A little while ago I ordered some linen thread. I hadn't tried it before and didn't know quite what to expect. Apparently it's used for various types of embroidery such as Hardanger, pulled thread, cross stitch and even lacemaking. I wasn't planning on doing any of those techniques though, just my regular free hand embroidery stitching. 

The label on my thread read '3 ply natural flax wet spun'. I haven't really looked into linen thread-terminology yet but I do know that there are different 'weights' of thread. As I understand it, from this site,  the higher the number (50/3, 30/3, 18/3) the finer the thread. My thread didn't have an extra number but I'm pretty sure it qualifies as a sturdier variety.  I also learned that the strands aren't meant to be separated and 'wet spun' makes the thread less 'hairy' (according to Nordic Needle, they sell lots of linen threads). 
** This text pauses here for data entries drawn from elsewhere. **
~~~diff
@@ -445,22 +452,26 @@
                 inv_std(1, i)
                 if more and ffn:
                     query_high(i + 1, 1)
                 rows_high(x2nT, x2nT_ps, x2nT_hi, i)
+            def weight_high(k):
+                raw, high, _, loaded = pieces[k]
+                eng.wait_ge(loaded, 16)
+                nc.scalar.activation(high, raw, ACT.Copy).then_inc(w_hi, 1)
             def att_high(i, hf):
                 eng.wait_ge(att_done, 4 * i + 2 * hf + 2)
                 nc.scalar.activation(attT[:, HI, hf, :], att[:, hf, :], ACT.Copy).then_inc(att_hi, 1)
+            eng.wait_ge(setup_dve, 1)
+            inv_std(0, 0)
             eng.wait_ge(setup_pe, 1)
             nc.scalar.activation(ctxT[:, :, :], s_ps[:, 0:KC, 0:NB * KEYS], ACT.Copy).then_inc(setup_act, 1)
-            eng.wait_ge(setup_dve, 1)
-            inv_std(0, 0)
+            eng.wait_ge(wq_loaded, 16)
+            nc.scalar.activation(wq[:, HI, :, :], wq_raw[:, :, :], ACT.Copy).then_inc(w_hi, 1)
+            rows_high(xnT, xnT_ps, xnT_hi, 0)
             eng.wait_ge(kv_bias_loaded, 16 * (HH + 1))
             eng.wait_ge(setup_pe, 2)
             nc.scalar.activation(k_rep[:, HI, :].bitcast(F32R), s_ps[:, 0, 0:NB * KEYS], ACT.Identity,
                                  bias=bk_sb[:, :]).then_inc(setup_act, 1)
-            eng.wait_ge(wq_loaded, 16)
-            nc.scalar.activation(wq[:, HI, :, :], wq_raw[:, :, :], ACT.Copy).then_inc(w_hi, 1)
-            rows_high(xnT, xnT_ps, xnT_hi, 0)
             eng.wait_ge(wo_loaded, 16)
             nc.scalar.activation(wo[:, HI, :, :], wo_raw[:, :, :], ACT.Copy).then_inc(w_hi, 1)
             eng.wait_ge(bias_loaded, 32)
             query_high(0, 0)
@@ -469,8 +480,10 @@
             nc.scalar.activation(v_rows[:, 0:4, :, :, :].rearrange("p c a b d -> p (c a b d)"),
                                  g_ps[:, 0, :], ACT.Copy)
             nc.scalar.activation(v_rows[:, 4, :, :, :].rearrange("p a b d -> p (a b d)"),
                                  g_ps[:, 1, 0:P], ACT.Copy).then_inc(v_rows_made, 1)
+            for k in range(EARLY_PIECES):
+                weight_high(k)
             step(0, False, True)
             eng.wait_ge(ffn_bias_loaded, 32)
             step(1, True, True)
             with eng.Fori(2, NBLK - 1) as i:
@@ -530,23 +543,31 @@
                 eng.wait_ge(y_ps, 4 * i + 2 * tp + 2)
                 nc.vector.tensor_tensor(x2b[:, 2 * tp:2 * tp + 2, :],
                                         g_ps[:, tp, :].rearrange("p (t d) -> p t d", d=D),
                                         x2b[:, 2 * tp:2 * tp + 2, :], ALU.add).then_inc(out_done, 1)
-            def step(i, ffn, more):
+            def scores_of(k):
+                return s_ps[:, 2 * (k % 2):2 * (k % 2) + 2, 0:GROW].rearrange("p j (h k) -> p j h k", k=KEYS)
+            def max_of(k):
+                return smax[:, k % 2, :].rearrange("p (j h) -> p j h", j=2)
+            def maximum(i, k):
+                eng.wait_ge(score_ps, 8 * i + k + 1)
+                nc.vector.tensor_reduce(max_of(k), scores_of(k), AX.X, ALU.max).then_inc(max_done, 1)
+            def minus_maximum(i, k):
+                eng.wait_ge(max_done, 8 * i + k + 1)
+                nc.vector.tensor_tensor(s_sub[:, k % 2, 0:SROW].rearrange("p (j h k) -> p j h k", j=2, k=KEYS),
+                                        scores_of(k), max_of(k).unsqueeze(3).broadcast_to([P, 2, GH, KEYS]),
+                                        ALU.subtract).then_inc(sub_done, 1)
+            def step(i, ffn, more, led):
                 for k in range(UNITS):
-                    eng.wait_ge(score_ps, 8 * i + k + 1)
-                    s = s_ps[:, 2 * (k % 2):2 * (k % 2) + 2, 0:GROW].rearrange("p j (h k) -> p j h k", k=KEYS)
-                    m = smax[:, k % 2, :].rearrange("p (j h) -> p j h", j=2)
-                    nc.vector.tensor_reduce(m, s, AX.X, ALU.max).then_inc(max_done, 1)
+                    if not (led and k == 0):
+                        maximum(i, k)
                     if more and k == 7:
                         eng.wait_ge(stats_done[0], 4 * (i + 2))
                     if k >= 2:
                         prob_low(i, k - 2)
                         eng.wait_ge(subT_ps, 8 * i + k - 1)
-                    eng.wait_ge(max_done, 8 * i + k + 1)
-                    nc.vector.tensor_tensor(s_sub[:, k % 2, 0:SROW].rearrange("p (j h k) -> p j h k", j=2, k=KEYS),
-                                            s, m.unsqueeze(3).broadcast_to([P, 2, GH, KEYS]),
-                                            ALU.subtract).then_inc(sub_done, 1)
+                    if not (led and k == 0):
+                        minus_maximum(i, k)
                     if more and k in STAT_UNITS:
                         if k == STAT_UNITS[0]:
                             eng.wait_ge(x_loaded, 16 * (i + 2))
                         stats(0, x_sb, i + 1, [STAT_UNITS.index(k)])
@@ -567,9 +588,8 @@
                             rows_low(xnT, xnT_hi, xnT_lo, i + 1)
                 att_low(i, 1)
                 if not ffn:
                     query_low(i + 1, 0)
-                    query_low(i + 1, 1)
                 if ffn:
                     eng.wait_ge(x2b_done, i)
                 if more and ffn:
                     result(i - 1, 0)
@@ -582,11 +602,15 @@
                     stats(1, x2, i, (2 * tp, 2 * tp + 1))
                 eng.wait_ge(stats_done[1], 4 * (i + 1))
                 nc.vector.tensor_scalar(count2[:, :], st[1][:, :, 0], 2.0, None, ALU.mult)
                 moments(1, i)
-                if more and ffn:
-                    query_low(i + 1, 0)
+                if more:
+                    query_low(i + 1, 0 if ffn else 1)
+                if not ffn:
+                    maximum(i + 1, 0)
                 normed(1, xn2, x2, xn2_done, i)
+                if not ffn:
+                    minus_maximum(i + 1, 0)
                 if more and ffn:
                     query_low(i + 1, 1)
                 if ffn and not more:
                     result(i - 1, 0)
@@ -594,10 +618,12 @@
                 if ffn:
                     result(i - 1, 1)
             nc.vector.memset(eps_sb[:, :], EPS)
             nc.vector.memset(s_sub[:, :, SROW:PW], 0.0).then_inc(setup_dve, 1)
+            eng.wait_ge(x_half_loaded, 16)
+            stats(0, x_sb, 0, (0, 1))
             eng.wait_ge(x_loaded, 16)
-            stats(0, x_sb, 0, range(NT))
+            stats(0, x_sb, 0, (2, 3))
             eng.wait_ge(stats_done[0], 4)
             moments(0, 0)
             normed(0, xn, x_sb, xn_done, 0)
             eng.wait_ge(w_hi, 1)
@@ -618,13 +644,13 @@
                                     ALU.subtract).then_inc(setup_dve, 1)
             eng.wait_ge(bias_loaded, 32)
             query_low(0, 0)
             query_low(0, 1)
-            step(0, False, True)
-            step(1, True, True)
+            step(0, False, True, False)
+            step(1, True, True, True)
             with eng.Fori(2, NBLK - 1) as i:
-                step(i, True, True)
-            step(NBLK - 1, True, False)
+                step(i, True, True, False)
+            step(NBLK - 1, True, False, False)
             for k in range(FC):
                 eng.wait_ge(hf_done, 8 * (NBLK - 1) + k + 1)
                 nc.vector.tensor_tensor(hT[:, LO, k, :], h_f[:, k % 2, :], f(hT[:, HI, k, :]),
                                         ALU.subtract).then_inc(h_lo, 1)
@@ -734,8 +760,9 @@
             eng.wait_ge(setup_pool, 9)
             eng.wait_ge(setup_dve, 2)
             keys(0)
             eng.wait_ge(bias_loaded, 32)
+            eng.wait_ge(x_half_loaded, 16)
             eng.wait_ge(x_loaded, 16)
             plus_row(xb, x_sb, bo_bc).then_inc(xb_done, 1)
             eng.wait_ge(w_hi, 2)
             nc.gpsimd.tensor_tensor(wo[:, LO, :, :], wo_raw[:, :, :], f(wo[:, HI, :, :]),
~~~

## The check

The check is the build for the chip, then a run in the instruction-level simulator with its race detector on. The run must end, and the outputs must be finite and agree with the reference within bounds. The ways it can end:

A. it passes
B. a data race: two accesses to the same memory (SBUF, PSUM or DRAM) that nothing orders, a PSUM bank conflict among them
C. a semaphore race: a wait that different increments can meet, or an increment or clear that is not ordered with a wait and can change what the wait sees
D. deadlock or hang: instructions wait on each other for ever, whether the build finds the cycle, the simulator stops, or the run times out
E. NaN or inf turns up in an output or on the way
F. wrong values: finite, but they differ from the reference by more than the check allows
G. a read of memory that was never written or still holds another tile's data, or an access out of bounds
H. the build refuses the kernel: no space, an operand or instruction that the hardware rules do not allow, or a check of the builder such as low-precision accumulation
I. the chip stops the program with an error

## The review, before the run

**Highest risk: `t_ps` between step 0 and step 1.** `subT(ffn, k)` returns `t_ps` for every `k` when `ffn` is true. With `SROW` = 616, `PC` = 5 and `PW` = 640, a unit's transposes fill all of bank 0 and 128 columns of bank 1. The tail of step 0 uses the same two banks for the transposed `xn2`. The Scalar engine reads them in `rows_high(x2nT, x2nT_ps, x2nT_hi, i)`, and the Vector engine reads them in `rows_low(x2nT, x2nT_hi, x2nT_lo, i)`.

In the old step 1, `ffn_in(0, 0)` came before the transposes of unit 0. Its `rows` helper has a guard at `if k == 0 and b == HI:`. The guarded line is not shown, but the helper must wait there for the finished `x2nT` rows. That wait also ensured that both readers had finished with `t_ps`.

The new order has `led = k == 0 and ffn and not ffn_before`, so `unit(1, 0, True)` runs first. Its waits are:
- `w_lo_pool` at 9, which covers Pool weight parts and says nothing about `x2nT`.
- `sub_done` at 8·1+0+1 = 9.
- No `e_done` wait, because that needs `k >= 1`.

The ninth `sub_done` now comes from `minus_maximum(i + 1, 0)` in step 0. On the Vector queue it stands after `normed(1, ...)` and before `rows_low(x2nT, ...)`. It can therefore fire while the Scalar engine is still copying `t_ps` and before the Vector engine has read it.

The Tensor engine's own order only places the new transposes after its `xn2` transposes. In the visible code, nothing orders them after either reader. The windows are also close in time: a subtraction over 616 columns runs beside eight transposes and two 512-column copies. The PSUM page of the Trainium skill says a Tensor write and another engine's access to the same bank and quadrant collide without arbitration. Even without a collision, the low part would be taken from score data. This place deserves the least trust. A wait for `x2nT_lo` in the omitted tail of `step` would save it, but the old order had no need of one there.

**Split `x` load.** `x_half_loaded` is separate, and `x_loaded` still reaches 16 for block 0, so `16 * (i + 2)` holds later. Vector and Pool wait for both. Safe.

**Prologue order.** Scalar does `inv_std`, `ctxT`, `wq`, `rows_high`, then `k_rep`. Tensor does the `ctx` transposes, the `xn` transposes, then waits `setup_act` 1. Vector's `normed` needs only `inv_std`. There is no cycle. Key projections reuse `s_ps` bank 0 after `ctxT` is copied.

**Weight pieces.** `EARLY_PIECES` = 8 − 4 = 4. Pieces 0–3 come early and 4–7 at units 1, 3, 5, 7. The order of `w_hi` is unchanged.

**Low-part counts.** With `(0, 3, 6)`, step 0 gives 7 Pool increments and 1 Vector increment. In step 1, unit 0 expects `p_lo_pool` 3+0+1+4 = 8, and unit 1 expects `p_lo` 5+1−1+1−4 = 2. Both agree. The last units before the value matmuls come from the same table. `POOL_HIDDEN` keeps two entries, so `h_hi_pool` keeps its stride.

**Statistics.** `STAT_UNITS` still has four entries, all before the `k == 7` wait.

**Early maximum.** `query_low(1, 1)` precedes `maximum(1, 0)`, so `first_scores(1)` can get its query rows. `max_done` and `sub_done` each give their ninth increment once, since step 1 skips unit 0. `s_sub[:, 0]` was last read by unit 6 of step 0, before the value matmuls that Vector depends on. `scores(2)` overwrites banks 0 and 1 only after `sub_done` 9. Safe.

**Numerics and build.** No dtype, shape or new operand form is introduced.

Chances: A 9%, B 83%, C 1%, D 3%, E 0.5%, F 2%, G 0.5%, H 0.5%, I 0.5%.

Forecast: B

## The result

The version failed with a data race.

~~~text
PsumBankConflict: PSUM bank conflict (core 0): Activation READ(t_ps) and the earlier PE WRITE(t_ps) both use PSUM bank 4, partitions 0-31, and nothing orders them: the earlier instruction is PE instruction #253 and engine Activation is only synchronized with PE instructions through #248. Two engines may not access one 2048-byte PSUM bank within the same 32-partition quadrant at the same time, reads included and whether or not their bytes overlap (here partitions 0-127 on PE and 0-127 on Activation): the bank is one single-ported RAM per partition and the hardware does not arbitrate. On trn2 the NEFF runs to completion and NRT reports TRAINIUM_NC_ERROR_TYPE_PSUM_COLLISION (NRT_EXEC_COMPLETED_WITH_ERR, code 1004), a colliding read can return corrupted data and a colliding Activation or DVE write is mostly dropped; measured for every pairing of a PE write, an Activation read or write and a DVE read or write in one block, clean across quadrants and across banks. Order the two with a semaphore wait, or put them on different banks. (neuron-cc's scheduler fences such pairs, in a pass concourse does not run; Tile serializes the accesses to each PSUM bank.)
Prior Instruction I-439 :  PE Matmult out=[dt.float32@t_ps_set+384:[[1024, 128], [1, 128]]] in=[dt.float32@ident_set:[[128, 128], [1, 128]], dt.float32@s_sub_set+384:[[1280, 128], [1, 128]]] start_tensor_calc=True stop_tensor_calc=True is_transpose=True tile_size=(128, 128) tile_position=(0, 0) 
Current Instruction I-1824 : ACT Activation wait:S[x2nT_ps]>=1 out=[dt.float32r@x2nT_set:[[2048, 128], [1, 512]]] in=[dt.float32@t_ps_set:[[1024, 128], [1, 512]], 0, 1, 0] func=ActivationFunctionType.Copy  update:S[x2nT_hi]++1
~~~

For my first project (which is part of a new online class I'm writing) I picked dark linen fabric and a needle that was quite sharp but with an eye big enough to take the 3 ply thread. To be honest, at first it felt like I was stitching with string. For someone who likes to fiddle with single strands of regular embroidery floss or even soft silk threads on tiny designs, stitching with linen thread was somewhat outside my comfort zone. At the same time it felt quite liberating to make bold stitches and work on a larger design! 

As you can tell from the photo, the thickness of the thread varies. So much so, that in the mini sampler I did on the purple fabric (or I guess it's called 'merlot' or 'plum' something) the middle sheaf stitch, came out really bulky compared to it's neigbours. The thread also tends to come apart a little, so separate strands are visible in some of the stitches. Part of the rustic charm, right? :)

Straight stitches work well with this thread and I was even able to make some French knots. I'm not rushing out to buy lots of linen threads now, but it was an interesting exploration and it definitely adds to the rustic feel of a project!


  1. You're meant to wax linen thread before sewing, because it isn't mercerised like cotton

    1. thanks for the tip! Luckily sewing wasn't really a problem. I guess the 'wet spun' technique takes away some of the roughness of the thread. :)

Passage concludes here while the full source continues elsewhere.